- Zhou geography: Huaxia surrounded by the Four Barbarians—Dongyi in the east, Nanman in the south, Xirong in the west, and Beidi in the north.
- Traditional Chinese: 東夷
- Simplified Chinese: 东夷
- Literal meaning: Eastern Barbarians

Standard Mandarin
- Hanyu Pinyin: Dōngyí
- Wade–Giles: Tung-i
- IPA: [tʊ́ŋ.ǐ]

Yue: Cantonese
- Jyutping: dung^{1} ji^{4}

Middle Chinese
- Middle Chinese: /tuŋ jiɪ/

Old Chinese
- Zhengzhang: /*toːŋ lil/

= Dongyi =

Groups of peoples in ancient China

The Dongyi or Eastern Yi (東夷 (Dōngyí)) was a collective term for ancient peoples found in Chinese records. The definition of Dongyi varied across the ages, but in most cases referred to inhabitants of eastern China, then later, the Korean peninsula and Japanese Archipelago.
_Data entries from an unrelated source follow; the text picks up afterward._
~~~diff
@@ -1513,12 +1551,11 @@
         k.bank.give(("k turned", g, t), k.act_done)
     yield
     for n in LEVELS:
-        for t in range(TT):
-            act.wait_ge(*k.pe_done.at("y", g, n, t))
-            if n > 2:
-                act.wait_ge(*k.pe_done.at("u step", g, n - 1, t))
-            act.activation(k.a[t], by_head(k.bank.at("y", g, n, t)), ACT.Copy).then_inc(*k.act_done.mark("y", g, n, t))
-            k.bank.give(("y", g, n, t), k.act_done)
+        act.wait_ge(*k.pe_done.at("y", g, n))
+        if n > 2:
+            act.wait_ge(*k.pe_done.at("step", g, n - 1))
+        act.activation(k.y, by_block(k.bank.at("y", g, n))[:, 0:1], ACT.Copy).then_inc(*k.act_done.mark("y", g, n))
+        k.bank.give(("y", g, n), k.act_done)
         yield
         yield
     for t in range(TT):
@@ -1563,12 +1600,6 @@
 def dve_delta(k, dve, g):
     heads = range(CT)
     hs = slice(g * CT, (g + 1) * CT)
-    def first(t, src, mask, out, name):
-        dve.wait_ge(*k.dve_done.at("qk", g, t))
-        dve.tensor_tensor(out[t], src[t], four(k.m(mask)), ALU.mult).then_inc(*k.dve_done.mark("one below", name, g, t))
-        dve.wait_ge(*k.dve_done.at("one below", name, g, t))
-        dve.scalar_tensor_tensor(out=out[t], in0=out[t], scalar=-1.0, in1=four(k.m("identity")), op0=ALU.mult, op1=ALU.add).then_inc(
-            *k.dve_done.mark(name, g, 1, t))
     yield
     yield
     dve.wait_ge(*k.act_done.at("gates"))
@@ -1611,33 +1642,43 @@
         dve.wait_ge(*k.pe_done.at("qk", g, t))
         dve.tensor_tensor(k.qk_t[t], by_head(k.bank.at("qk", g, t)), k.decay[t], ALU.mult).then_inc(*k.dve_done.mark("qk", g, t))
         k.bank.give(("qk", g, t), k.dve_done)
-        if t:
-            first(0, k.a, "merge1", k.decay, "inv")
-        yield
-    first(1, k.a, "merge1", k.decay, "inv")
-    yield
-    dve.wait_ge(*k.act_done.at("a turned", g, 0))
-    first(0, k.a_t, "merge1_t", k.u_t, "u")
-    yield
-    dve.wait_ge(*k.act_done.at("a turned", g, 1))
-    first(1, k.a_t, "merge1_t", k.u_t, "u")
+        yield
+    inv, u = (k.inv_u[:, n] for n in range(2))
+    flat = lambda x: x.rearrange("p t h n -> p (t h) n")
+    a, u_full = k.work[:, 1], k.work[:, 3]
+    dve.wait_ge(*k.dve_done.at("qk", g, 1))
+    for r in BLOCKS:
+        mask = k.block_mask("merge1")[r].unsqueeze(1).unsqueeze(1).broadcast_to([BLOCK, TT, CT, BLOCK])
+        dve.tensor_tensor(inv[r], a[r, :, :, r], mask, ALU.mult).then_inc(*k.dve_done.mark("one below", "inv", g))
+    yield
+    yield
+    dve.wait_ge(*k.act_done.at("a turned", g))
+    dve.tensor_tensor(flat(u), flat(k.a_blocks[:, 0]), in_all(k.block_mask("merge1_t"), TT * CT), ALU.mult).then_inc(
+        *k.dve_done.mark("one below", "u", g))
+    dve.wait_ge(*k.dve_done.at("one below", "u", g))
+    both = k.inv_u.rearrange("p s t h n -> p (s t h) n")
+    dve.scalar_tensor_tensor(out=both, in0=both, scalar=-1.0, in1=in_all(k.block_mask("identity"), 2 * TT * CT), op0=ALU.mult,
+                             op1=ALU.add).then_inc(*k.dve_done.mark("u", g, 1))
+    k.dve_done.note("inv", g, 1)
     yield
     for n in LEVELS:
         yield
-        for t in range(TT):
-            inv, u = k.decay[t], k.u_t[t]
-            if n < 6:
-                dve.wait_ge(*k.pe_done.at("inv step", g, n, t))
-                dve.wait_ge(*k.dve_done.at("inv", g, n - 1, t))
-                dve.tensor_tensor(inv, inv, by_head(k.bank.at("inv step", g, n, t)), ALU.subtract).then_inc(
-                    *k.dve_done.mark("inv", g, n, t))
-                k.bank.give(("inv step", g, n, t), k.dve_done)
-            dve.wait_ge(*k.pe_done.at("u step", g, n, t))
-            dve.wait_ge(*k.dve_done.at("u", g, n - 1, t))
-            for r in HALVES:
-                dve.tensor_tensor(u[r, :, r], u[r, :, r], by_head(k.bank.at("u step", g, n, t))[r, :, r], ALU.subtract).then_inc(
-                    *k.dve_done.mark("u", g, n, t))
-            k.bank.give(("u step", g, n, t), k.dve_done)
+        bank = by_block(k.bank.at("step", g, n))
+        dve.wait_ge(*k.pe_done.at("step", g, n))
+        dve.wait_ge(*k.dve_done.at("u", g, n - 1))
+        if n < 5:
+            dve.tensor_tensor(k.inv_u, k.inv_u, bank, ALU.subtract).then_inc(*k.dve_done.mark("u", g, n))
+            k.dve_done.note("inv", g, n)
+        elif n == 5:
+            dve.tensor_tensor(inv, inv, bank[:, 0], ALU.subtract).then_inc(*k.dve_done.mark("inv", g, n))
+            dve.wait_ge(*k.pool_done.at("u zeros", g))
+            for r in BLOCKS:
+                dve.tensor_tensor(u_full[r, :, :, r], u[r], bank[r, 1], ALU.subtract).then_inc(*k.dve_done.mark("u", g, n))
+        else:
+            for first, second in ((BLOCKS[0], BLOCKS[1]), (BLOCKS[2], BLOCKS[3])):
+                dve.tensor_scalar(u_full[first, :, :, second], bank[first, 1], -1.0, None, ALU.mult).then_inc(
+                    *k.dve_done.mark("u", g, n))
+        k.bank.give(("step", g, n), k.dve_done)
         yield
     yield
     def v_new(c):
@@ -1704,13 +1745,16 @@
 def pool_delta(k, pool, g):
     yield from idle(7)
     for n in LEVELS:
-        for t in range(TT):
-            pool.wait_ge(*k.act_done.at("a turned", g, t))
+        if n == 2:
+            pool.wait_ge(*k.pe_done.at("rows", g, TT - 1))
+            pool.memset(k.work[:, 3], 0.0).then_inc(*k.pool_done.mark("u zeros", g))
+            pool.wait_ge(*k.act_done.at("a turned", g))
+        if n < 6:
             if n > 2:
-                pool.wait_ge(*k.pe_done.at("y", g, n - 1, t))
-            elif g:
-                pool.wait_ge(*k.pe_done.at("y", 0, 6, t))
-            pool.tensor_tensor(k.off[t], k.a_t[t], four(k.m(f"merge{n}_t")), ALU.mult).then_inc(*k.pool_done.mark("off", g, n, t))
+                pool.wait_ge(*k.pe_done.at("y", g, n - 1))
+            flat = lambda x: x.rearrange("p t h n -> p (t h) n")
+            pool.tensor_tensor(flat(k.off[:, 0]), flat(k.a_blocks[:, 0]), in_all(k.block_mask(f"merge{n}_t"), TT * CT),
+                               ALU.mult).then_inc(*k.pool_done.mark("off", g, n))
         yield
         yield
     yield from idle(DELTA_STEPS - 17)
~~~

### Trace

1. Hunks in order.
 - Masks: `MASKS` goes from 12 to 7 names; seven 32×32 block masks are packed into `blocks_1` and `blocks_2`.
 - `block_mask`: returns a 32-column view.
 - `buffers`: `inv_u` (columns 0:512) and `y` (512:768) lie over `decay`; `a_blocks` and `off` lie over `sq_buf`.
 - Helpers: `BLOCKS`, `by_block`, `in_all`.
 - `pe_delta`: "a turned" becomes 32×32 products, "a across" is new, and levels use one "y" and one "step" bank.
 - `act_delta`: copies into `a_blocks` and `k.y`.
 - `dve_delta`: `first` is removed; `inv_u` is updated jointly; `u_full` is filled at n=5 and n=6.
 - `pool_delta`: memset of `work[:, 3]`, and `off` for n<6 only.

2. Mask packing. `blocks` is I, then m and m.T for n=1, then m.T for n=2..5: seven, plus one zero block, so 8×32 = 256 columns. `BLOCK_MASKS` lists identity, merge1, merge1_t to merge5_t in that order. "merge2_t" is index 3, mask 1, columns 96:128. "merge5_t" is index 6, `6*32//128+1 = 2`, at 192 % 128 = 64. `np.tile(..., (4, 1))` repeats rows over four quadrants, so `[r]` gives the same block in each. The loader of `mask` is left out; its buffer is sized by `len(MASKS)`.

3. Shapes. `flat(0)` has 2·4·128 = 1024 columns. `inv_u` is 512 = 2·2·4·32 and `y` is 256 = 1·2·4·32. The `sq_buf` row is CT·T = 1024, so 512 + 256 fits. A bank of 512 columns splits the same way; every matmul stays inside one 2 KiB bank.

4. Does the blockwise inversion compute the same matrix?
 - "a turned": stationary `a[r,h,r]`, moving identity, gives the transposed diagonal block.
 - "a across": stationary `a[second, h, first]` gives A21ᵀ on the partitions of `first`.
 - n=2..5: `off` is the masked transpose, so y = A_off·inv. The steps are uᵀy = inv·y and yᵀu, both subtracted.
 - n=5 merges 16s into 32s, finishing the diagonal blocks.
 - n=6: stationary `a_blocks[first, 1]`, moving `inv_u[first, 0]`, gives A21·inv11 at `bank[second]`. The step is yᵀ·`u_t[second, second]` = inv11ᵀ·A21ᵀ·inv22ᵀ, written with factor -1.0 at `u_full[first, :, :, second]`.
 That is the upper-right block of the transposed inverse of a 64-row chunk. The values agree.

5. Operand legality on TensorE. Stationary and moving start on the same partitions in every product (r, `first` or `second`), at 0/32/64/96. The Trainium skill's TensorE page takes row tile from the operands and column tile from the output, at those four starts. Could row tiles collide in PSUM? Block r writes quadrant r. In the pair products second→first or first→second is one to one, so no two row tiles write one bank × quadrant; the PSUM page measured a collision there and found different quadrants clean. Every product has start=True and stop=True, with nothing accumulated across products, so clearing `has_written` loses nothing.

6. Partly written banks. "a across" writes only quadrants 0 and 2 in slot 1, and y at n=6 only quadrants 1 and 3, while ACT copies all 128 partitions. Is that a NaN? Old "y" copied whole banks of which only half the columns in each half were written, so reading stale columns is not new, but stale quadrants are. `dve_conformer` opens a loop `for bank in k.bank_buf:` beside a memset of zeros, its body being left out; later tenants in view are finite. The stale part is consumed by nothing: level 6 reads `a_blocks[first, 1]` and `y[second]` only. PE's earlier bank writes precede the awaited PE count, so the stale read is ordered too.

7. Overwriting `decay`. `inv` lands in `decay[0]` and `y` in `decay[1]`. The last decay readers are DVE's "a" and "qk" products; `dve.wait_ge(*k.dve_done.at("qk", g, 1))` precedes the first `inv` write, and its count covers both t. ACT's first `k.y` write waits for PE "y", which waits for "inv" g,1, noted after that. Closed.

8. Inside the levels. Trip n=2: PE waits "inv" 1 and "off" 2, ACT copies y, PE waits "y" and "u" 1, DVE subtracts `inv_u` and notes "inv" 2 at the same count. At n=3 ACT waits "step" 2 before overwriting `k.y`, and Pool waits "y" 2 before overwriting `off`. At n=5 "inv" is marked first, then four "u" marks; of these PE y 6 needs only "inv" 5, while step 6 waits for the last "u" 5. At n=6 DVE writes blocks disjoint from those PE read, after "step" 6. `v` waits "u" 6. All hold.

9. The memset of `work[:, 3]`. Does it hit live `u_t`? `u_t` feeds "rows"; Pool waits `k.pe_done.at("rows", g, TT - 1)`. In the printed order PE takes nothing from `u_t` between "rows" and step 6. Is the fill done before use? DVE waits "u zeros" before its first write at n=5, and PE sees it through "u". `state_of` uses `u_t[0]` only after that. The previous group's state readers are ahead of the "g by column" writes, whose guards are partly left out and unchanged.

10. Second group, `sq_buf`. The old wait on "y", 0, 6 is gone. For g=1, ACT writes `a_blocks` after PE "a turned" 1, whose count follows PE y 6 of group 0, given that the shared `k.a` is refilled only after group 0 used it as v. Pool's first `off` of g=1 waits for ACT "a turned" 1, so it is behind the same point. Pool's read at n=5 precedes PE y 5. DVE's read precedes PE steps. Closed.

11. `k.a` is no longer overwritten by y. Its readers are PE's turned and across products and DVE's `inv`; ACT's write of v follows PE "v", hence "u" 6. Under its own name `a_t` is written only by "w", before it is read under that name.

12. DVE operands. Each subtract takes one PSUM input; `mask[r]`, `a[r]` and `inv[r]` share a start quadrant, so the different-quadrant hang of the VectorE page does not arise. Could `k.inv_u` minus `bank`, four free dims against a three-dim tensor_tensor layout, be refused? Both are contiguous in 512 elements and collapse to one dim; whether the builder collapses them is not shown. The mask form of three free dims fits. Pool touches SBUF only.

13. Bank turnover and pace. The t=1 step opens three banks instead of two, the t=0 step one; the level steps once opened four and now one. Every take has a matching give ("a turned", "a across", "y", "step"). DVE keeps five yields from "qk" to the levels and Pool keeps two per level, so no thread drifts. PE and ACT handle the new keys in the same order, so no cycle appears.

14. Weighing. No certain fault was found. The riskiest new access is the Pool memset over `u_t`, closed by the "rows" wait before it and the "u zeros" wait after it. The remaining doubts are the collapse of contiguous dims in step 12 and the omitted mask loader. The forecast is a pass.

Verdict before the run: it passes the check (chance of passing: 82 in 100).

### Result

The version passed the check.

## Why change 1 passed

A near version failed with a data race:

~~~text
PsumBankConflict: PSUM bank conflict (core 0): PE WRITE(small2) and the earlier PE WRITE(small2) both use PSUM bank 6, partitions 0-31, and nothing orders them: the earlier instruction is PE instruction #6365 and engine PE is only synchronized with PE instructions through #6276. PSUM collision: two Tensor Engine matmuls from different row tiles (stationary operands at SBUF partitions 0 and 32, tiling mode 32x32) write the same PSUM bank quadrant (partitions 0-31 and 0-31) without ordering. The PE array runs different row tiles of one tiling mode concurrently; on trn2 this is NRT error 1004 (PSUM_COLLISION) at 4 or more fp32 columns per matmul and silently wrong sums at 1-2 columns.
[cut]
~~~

Dongyi refers to different group of people in different periods. As such, the name "Yí" (夷) was something of a catch-all and was applied to different groups over time.
According to the earliest Chinese record, the Zuo Zhuan, the Shang dynasty was attacked by King Wu of Zhou while attacking the Dongyi and collapsed afterward.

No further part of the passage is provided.